The verdict in the L’ Aquila case

The seismological community is still in a state of shock today after yesterday’s verdict of manslaughter against six scientists in Italy. In understanding this case, it’s important to be aware of the full facts.

In the spring of 2009, a series of small but highly perceptible earthquakes was being felt in the central Italian city of L’ Aquila and the nearby villages. As there was much public concern about whether these were leading to something worse, a meeting was called at which six scientists and one government official (in the civil protection agency) were summoned to give advice. The six scientists were people at the top of the engineering seismology community in Italy, people of the highest international standing.

There were two possibilities to deliberate. Firstly, it sometimes happens that a large earthquake is preceded by a series of smaller ones. The term for these events is foreshocks. Secondly, it sometimes happens that a series of intense small earthquakes occurs and dies away again without any large event. Seismologists call this a swarm, and swarms are actually common in the UK, the last prominent one being in Manchester in 2002. So were the L’ Aquila earthquakes foreshocks or a swarm?

The only way to try and answer this is to look at historical precedents, since there is no measurable property that distinguishes a foreshock from a common small earthquake. The panel noted two things. Firstly, swarms are not uncommon in Italy. This is a fact. Second, large earthquakes in Italy usually do not have foreshocks. This is also a fact. Hence, on the balance of probabilities, the L’ Aquila events were more likely to be a swarm. I can’t think that any seismologist would disagree with this.

But – they were careful to add – L’ Aquila is in a well-known area of high seismic hazard, and it was always possible that a strong earthquake could strike at any moment.

The problems started straight after the meeting. The civil defence official, who was not a seismologist, gave a TV interview, in which he said that the small earthquakes were acting as a safety valve by releasing energy; therefore a large earthquake was now unlikely; therefore residents could relax and have a nice glass of wine.
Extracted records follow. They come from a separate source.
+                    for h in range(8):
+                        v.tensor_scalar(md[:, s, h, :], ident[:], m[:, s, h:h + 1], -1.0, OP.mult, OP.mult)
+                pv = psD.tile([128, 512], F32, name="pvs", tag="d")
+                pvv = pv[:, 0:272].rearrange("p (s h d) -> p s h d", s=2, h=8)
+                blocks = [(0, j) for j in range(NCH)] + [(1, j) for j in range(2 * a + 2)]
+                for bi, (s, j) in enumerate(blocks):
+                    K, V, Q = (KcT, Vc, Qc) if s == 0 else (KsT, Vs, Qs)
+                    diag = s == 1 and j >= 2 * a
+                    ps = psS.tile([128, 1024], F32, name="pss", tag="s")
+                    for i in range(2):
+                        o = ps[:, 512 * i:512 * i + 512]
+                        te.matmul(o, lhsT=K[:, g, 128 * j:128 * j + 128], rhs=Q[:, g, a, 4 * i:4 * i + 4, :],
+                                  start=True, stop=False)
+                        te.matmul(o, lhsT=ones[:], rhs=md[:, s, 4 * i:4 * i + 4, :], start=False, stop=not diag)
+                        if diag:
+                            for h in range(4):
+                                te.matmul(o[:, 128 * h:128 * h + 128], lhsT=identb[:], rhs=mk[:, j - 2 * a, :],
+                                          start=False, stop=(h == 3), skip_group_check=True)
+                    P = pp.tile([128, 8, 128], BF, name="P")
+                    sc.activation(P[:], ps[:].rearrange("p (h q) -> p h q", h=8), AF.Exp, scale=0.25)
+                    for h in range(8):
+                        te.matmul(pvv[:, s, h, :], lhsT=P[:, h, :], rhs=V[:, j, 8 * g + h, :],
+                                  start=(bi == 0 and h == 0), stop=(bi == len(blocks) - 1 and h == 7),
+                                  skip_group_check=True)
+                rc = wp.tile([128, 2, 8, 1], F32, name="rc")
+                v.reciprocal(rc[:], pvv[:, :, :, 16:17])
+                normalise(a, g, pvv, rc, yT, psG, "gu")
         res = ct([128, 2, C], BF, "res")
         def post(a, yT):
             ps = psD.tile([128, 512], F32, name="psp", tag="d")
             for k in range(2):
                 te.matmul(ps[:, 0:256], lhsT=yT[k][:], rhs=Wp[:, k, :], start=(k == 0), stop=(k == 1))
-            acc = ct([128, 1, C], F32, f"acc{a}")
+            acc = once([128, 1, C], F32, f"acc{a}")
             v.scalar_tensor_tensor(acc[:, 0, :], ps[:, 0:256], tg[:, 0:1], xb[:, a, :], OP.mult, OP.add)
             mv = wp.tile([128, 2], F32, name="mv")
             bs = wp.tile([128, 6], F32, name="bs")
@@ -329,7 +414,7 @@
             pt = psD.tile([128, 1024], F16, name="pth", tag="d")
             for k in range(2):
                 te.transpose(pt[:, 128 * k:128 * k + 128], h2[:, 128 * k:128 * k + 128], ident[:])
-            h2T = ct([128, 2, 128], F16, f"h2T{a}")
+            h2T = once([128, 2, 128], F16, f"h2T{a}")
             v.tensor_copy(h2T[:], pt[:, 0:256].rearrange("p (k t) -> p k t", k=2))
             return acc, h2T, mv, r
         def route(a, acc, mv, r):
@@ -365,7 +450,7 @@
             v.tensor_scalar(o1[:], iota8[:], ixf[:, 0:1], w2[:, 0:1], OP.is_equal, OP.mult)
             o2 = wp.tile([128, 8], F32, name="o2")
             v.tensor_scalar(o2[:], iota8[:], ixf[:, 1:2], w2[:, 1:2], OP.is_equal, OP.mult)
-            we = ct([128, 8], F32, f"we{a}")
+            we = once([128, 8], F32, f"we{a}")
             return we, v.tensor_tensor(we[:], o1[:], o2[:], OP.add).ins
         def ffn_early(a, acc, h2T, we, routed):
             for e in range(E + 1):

This was wrong. There is no basis for such a statement, and this is why: the energy involved in a 6.3 magnitude earthquake like the one that struck L’ Aquila a few days later, is about 50,000 times more than any of the small earthquakes. Therefore the sequence that had been felt up to that date had barely skimmed off the slightest tiny fraction of the energy available.
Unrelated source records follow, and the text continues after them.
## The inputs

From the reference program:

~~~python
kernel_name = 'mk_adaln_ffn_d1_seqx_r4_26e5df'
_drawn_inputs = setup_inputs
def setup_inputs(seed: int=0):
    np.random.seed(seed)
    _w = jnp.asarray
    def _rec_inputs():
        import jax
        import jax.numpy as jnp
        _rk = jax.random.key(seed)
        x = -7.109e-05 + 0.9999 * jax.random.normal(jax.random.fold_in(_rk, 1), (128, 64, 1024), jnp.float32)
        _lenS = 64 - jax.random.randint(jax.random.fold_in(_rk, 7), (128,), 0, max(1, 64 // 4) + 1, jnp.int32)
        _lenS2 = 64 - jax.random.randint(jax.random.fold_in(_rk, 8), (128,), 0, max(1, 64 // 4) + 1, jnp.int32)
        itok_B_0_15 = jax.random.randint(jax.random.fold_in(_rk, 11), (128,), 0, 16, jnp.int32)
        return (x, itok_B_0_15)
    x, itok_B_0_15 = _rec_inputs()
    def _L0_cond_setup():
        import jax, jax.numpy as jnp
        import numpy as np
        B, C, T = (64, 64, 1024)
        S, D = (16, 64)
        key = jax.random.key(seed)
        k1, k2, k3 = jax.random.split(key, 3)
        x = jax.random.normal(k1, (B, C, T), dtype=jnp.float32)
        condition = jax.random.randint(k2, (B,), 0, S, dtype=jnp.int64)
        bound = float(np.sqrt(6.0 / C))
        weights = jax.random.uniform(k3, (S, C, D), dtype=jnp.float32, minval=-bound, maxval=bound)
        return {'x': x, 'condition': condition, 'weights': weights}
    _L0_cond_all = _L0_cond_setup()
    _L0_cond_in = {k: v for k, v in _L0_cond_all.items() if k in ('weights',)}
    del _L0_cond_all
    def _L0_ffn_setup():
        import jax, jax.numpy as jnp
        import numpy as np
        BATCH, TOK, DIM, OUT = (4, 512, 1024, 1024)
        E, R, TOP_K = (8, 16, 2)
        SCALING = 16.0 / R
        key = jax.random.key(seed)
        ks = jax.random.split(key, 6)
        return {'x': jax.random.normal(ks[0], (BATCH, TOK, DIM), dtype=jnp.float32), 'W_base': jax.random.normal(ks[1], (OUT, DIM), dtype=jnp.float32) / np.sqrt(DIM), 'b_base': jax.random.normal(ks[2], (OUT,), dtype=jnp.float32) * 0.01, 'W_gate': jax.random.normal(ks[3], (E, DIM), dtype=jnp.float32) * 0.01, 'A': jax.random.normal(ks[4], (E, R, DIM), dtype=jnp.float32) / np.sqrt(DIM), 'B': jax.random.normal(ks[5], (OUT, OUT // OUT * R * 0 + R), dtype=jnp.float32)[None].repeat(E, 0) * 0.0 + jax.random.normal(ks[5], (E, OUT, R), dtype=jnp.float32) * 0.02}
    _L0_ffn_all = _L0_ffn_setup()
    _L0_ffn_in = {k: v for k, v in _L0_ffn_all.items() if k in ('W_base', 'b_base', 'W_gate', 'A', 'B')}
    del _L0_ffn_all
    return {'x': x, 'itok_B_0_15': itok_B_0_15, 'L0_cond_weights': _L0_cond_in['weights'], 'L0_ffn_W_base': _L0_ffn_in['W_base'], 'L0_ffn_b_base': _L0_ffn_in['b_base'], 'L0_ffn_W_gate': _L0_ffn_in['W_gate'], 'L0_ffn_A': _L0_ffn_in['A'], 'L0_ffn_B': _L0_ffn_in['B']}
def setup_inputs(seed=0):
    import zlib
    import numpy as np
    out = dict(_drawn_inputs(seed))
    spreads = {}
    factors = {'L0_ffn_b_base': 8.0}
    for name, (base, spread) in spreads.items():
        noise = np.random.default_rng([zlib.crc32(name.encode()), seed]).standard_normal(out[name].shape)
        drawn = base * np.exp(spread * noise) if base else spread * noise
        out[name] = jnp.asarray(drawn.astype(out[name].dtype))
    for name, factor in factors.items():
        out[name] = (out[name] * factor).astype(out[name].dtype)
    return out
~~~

It was this falsely reassuring statement that formed the basis of much of the prosecution’s case. But why then prosecute the seismologists, who gave advice according to the best science as they saw it?

In dealing with natural hazards, one seldom deals with certainties. I remember some years ago, being asked by a journalist whether an earthquake that had just occurred in central Russia would cause a tsunami. I was able to reply, with complete confidence, that as a tsunami requires water, and the earthquake was about as far from the sea as it is possible to get anywhere on Earth, that there would certainly be no tsunami.
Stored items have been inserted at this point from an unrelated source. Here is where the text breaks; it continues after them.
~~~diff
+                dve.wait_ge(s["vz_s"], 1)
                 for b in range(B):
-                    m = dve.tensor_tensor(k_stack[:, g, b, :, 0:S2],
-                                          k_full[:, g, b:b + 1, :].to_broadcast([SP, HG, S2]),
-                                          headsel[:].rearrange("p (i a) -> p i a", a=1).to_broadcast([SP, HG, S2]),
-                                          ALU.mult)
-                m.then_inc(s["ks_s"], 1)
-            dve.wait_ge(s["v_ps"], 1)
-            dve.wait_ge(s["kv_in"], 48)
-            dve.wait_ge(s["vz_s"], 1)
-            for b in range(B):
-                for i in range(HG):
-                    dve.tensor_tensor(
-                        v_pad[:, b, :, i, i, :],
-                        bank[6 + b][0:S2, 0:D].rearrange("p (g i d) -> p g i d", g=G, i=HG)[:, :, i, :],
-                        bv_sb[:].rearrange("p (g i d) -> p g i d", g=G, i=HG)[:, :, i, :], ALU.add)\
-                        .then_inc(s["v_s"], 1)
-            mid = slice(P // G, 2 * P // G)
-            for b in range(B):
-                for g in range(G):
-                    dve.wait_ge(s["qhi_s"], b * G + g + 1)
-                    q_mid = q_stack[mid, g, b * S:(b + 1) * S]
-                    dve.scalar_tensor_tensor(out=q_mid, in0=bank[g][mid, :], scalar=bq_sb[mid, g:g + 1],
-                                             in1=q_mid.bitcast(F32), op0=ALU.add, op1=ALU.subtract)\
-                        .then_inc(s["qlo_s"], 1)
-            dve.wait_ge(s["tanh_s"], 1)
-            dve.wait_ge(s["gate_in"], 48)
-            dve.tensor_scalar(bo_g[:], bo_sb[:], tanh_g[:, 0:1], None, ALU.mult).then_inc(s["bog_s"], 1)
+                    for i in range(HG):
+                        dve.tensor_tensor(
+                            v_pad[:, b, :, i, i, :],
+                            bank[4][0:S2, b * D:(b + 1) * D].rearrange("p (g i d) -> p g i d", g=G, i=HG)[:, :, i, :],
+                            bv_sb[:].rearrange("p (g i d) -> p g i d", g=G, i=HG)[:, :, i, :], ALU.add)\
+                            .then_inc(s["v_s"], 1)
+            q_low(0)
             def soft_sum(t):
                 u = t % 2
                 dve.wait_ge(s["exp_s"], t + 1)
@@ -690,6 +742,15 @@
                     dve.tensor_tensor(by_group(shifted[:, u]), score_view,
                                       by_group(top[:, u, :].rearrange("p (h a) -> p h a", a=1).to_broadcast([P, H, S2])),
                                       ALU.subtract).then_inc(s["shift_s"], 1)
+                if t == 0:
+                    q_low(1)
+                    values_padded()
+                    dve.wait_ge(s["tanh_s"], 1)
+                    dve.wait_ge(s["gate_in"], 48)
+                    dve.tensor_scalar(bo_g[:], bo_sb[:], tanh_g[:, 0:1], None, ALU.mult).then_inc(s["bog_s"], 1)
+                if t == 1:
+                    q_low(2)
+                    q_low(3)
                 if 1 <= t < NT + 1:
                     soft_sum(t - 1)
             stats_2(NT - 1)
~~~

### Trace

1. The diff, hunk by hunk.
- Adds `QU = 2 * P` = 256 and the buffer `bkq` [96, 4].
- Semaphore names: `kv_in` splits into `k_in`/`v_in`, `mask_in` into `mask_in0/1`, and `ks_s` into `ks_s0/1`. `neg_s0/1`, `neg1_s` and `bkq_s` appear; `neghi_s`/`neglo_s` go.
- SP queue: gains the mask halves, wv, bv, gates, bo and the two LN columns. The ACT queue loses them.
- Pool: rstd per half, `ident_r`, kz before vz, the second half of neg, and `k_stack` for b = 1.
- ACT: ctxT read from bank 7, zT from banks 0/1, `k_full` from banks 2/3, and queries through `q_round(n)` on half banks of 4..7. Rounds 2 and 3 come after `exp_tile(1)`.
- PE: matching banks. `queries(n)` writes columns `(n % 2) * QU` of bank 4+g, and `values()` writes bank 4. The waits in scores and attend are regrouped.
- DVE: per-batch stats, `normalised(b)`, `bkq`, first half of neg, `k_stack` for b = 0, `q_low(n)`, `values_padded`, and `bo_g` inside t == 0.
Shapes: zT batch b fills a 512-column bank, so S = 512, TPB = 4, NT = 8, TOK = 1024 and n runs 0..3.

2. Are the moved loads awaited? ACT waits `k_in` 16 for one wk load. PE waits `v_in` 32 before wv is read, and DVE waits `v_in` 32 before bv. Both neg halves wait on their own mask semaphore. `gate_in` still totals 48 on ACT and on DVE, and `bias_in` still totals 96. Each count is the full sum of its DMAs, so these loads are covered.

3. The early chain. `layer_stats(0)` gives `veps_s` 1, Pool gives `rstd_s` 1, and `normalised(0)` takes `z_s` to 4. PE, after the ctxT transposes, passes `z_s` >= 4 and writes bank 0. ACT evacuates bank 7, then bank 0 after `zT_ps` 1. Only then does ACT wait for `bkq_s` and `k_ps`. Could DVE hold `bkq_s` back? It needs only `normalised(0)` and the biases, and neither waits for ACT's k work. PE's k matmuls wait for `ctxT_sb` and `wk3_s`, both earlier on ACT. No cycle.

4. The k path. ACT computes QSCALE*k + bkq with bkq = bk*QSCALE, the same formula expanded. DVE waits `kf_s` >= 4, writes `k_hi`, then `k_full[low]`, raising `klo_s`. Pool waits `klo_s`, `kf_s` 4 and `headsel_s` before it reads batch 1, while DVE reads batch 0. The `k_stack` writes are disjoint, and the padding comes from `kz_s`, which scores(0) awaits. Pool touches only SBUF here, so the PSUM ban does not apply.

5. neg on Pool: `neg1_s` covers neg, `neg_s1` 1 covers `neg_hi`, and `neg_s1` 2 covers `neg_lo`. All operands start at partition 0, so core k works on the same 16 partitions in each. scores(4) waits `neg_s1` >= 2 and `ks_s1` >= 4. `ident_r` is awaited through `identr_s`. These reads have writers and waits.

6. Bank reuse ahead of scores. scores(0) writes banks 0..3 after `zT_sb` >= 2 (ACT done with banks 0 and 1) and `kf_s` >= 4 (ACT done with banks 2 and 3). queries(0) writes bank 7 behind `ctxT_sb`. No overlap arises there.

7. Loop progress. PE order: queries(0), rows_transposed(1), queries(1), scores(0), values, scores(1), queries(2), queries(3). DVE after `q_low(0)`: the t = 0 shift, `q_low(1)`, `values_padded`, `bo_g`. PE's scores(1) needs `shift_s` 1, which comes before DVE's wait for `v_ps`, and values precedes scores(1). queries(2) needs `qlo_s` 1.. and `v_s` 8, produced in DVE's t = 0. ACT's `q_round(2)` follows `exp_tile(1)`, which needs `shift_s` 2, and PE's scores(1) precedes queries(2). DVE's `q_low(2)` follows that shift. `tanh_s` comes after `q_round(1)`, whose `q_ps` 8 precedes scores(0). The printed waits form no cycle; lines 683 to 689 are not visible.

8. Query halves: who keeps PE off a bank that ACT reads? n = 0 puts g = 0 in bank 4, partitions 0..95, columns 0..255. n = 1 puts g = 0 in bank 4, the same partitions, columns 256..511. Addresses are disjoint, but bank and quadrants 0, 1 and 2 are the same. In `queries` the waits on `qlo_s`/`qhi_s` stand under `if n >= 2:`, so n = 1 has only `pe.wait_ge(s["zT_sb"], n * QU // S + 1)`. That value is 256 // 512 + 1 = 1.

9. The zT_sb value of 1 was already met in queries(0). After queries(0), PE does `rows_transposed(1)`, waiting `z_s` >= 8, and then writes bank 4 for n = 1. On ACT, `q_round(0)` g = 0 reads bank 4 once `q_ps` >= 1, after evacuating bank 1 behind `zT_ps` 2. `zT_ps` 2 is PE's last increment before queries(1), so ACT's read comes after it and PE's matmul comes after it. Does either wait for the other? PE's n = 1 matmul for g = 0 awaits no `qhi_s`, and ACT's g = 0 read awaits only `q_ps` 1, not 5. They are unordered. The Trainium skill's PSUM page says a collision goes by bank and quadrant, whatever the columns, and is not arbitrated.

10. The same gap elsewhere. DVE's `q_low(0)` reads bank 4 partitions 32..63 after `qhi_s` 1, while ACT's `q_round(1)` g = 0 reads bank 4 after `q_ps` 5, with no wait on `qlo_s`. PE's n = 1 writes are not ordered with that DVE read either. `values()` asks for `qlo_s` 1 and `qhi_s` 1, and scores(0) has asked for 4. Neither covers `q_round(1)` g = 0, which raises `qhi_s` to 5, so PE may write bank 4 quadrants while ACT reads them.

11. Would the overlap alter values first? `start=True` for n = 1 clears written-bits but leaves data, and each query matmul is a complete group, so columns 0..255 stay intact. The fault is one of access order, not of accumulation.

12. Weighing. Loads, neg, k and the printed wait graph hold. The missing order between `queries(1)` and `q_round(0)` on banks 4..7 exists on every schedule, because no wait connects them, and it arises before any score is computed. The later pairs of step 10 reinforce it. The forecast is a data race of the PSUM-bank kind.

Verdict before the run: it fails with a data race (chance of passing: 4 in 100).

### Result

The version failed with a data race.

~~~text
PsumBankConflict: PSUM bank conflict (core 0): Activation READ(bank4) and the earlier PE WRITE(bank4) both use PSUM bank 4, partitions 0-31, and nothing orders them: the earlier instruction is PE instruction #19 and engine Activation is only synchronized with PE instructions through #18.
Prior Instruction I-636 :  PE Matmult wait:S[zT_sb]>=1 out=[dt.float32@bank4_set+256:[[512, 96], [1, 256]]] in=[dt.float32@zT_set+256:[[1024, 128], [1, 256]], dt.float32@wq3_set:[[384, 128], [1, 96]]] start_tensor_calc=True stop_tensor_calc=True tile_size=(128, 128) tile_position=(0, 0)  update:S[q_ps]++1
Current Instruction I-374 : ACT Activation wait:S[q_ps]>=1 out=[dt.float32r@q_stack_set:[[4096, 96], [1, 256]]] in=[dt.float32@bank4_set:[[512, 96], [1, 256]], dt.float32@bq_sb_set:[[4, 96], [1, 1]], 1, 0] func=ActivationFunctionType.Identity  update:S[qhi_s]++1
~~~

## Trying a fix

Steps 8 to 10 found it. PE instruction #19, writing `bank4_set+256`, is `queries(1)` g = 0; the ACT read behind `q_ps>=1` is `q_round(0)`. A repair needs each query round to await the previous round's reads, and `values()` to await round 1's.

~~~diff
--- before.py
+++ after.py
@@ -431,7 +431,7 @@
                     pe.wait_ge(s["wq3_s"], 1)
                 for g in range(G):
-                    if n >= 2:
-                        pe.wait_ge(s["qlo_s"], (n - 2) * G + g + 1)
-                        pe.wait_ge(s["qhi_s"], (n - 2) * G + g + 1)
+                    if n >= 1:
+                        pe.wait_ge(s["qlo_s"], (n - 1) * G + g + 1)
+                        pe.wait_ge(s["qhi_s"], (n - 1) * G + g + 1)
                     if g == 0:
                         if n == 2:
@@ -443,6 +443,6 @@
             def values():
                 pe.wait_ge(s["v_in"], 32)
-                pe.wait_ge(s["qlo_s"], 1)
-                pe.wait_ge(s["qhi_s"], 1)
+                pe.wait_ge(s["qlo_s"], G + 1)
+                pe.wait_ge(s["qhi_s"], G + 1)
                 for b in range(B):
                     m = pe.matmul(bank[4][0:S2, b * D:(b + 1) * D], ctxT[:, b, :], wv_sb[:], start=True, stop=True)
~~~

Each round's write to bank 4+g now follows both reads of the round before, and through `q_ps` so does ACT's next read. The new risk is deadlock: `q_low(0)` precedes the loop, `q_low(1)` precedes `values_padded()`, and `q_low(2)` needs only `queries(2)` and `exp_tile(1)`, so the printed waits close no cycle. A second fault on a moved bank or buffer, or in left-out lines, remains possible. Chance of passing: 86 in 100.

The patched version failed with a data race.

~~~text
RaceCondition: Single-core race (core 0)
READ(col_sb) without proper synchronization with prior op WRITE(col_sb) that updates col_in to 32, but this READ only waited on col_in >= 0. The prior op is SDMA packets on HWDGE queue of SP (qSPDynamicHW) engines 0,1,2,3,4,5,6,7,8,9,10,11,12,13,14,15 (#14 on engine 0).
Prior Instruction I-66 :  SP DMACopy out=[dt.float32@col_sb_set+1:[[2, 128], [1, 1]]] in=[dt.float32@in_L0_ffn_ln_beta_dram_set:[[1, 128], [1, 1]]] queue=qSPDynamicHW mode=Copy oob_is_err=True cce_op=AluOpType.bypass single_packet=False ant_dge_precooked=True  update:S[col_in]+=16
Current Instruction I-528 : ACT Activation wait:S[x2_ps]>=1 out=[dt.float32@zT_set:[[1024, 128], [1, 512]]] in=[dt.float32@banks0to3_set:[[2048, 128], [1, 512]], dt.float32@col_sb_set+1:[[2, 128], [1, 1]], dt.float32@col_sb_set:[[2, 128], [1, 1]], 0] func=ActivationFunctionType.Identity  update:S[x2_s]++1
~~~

But that is a rare case. Usually one is dealing with probabilities. Imagine a game where you must roll two dice, and you win if you roll anything other than two sixes. If you ask my opinion, I will say that the game is heavily in your favour: there is a 35 in 36 chance that you will win. You roll the dice and two sixes come up. Was my advice wrong? Of course not.

The fear of many scientists, and not just seismologists, is that the verdict in the L’ Aquila trial will inevitably compromise the relationship between scientists concerned with natural hazards, and the public and state. What would happen in Britain the next time a swarm of earthquakes causes alarm? Do I advise people that for a swarm in Britain to develop into a magnitude 6 earthquake would be unprecedented and extremely unlikely? Or should I keep silent in case the extremely unlikely event occurs and I end up in a law court?

I would like to think it couldn’t happen in Britain. But then I would not have imagined it could have happened in Italy either.